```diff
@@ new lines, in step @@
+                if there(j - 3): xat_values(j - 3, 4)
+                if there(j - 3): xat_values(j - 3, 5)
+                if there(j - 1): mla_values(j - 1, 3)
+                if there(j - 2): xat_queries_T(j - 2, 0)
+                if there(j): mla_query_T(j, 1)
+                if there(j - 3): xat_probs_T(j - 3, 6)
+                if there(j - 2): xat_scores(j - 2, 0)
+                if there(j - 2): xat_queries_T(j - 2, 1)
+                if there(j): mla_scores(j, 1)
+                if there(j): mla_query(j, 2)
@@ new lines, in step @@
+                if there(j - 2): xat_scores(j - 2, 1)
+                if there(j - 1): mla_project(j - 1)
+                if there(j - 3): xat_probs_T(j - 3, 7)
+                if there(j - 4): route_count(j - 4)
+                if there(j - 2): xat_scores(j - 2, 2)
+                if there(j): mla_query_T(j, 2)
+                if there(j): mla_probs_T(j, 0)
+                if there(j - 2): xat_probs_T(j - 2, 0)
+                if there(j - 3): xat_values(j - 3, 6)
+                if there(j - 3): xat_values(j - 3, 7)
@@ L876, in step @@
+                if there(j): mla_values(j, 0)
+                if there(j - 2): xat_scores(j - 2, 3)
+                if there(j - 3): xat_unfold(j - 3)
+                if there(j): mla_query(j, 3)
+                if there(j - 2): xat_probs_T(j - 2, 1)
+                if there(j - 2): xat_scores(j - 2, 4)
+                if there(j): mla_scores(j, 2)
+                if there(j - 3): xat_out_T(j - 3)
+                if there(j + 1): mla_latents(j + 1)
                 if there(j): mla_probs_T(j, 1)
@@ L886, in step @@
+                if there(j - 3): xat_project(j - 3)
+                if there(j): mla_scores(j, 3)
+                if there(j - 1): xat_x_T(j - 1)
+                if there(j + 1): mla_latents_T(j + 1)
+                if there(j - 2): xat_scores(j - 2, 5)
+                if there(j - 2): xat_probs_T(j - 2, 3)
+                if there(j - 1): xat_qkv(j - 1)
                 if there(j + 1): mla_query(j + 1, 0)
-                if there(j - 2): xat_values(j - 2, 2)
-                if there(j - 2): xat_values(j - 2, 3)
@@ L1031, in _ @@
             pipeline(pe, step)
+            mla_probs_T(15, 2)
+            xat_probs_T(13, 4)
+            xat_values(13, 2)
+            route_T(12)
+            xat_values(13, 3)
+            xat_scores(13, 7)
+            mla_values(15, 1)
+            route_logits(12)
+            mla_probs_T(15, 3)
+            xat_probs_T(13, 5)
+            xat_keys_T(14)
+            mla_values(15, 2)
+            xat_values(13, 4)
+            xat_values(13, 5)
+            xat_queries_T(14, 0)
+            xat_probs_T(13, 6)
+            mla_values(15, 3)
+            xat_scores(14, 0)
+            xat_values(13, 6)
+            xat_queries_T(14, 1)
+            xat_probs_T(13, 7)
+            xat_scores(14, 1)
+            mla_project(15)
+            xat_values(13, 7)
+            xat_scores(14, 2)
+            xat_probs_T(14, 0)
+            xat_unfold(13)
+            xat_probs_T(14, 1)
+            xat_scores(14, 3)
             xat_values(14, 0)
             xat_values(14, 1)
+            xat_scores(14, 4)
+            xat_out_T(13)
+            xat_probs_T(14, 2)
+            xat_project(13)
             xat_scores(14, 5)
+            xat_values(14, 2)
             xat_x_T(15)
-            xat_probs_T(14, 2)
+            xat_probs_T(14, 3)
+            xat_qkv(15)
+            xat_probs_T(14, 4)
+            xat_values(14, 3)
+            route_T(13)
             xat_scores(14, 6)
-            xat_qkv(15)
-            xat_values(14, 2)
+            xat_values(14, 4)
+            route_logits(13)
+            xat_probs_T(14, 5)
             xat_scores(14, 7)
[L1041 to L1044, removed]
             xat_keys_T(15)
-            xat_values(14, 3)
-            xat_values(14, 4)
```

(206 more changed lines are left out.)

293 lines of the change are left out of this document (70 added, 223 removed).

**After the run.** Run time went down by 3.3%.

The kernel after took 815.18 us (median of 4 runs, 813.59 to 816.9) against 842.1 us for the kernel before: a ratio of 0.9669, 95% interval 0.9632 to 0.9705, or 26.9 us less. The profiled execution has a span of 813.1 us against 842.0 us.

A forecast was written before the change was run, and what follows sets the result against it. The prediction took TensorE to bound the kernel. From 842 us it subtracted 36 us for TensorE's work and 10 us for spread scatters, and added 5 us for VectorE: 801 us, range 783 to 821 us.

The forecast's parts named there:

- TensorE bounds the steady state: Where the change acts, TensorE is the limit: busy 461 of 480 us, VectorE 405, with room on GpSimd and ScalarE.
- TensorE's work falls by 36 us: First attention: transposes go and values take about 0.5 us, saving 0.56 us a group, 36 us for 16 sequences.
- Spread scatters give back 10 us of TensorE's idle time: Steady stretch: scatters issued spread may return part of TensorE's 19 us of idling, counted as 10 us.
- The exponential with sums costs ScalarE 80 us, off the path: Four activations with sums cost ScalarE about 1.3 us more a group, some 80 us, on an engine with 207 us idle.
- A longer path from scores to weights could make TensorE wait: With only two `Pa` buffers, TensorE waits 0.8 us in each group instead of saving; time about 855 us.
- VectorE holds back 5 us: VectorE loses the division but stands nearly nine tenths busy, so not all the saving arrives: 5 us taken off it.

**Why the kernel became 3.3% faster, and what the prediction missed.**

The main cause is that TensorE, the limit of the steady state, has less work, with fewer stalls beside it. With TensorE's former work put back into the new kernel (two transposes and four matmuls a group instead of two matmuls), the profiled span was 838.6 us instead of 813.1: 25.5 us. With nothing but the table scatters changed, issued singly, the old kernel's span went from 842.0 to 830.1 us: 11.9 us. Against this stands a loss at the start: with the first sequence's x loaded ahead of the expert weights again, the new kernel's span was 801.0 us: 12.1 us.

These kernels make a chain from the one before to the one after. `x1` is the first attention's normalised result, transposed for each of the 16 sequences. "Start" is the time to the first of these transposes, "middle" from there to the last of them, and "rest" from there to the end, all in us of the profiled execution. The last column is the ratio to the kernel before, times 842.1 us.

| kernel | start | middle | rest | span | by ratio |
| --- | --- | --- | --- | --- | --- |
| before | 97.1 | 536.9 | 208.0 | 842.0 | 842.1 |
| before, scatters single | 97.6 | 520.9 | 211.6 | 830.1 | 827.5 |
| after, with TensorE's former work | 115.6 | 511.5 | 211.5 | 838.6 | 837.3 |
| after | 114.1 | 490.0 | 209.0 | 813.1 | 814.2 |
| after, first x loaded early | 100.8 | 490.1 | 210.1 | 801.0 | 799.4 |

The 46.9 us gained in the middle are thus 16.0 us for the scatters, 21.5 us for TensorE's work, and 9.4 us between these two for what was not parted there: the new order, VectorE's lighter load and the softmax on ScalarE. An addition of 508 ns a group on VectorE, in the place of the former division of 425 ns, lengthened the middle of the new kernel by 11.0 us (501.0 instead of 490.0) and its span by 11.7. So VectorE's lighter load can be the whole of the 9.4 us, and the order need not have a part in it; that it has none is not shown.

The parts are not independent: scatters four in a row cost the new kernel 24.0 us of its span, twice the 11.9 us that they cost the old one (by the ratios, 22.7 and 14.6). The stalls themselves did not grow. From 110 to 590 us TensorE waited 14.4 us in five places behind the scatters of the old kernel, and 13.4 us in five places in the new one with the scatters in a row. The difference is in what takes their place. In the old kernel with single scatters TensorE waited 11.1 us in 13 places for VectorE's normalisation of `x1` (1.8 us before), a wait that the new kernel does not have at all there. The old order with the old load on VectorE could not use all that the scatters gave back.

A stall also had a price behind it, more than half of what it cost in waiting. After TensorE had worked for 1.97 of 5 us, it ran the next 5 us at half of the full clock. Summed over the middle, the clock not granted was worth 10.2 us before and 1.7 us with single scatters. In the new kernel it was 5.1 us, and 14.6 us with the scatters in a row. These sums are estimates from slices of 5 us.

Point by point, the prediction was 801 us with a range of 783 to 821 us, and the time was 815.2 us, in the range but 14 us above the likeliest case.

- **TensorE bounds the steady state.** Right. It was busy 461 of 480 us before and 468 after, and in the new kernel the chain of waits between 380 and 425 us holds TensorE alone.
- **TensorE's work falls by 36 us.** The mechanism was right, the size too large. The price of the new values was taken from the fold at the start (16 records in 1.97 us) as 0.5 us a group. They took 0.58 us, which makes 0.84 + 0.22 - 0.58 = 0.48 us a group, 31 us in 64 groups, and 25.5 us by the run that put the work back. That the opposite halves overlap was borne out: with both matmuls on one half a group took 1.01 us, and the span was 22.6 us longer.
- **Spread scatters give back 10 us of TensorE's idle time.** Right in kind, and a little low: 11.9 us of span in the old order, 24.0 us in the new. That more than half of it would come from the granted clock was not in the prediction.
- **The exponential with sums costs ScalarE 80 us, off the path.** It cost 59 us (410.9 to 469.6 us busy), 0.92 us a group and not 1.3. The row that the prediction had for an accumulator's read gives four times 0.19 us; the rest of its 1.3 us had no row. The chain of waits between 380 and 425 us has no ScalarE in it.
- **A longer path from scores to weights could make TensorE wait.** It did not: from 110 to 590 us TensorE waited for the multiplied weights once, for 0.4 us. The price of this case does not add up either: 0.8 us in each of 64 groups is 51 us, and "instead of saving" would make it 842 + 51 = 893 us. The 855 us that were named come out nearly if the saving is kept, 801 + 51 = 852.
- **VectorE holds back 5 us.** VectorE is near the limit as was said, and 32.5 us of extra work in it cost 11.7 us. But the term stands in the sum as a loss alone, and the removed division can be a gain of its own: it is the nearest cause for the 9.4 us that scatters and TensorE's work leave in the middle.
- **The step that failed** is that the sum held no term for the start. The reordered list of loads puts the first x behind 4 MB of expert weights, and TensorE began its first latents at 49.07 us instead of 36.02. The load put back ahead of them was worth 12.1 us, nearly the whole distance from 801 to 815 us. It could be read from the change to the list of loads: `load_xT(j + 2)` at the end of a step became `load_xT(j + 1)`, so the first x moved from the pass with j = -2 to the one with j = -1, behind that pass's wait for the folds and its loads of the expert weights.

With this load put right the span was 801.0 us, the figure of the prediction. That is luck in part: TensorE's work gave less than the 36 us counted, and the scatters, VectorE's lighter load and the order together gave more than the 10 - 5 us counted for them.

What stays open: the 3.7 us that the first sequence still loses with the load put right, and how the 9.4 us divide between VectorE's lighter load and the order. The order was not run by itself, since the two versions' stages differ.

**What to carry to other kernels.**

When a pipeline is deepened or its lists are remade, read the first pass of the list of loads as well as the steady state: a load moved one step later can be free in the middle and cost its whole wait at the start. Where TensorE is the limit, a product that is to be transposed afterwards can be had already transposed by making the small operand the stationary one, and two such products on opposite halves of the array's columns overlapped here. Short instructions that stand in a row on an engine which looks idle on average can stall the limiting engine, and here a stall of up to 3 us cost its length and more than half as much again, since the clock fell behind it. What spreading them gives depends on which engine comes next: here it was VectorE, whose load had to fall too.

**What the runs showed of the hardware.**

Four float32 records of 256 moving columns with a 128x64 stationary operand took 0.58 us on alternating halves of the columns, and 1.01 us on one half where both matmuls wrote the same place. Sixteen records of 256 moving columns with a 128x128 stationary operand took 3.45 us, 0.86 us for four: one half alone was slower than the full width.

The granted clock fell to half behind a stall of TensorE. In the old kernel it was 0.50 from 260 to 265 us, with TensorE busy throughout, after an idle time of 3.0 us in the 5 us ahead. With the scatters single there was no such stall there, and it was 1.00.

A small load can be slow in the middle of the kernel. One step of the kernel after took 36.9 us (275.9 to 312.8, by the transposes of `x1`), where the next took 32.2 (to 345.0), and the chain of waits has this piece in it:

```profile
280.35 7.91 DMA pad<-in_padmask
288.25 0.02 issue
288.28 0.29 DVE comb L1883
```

**Work required**.
From the line containing "A small load" to the last line of the data above, copy each line exactly and add nothing.

**Task response**.
A small load can be slow in the middle of the kernel. One step of the kernel after took 36.9 us (275.9 to 312.8, by the transposes of `x1`), where the next took 32.2 (to 345.0), and the chain of waits has this piece in it:

```profile
280.35 7.91 DMA pad<-in_padmask
288.25 0.02 issue
288.28 0.29 DVE comb L1883
```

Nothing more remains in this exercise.